The doctor was no lawyer, and hardly knew whether he had any means of extricating himself from this position in which his friend was determined to place him.

“You’ll have to see that will carried out, Thorne. Now I’ll tell you what I have done.”

“You’re not going to tell me how you have disposed of your property?”

“Not exactly; at least not all of it. One hundred thousand I’ve left in legacies, including, you know, what Lady Scatcherd will have.”

“Have you not left the house to Lady Scatcherd?”

“No; what the devil would she do with a house like this? She doesn’t know how to live in it now she has got it. I have provided for her; it matters not how. The house and the estate, and the remainder of my money, I have left to Louis Philippe.”

“What! two hundred thousand pounds?” said the doctor.

“And why shouldn’t I leave two hundred thousand pounds to my son, even to my eldest son if I had more than one? Does not Mr. Gresham leave all his property to his heir? Why should not I make an eldest son as well as Lord de Courcy or the Duke of Omnium? I suppose a railway contractor ought not to be allowed an eldest son by Act of Parliament! Won’t my son have a title to keep up? And that’s more than the Greshams have among them.”

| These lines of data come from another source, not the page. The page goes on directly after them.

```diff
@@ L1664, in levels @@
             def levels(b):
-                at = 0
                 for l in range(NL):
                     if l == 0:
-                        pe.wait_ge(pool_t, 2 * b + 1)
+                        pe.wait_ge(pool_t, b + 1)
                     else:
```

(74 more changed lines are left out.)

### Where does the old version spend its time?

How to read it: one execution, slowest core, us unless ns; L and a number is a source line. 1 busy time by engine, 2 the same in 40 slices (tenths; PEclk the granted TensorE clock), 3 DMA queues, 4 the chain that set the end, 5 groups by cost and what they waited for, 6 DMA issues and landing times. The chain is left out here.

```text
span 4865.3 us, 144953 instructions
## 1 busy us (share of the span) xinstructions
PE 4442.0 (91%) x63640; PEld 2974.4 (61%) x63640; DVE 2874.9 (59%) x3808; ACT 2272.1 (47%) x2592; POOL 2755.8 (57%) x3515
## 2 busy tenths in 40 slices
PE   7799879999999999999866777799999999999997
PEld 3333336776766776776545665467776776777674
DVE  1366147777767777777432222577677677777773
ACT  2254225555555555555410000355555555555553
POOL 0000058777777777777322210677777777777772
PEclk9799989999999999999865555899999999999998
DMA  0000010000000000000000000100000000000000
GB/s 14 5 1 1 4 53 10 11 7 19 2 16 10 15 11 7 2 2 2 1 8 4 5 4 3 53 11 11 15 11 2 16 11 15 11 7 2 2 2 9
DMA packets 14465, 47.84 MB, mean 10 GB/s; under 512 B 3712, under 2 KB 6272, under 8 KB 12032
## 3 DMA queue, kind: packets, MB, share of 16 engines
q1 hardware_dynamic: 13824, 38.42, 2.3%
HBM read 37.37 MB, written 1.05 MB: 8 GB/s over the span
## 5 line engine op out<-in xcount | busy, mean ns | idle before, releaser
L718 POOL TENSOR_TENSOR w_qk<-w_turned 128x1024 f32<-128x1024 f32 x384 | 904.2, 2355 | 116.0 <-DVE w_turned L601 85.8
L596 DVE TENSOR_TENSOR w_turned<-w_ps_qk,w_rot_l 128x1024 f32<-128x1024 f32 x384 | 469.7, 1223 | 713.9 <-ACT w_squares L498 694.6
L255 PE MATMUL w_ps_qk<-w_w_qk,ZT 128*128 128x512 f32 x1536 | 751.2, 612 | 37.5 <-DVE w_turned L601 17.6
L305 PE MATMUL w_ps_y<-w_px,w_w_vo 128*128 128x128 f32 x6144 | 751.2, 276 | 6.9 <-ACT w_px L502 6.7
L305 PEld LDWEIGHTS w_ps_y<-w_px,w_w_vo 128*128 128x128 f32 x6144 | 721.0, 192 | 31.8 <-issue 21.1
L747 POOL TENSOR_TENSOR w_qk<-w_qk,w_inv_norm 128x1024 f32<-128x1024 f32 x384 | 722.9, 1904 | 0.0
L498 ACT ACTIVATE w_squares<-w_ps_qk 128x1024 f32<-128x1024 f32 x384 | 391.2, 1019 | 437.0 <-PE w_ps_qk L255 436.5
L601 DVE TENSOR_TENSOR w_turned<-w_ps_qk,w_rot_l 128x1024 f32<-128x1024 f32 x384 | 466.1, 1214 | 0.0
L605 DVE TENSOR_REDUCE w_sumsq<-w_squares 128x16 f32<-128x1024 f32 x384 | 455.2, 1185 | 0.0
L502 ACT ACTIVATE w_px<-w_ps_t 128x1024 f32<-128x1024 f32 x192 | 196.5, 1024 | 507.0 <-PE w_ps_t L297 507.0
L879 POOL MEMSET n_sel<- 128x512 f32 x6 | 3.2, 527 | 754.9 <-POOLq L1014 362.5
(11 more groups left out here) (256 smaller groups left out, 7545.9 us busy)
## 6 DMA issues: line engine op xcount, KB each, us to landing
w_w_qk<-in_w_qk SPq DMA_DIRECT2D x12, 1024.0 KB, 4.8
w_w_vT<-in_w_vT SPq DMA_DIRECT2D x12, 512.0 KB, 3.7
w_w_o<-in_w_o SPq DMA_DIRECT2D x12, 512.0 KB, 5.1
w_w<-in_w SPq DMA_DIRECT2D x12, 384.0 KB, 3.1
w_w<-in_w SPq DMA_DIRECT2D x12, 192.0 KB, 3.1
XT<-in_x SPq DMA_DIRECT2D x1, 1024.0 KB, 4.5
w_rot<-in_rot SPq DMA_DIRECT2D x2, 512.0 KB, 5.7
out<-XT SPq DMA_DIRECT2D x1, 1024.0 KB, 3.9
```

The doctor explained away what he said as well as he could. He could not explain that what he had really meant was this, that Sir Roger Scatcherd’s son was not a man fit to be trusted with the entire control of an enormous fortune.

Sir Roger Scatcherd had but one child; that child which had been born in the days of his early troubles, and had been dismissed from his mother’s breast in order that the mother’s milk might nourish the young heir of Greshamsbury. The boy had grown up, but had become strong neither in mind nor body. His father had determined to make a gentleman of him, and had sent to Eton and to Cambridge. But even this receipt, generally as it is recognised, will not make a gentleman. It is hard, indeed, to define what receipt will do so, though people do have in their own minds some certain undefined, but yet tolerably correct ideas on the subject. Be that as it may, two years at Eton, and three terms at Cambridge, did not make a gentleman of Louis Philippe Scatcherd.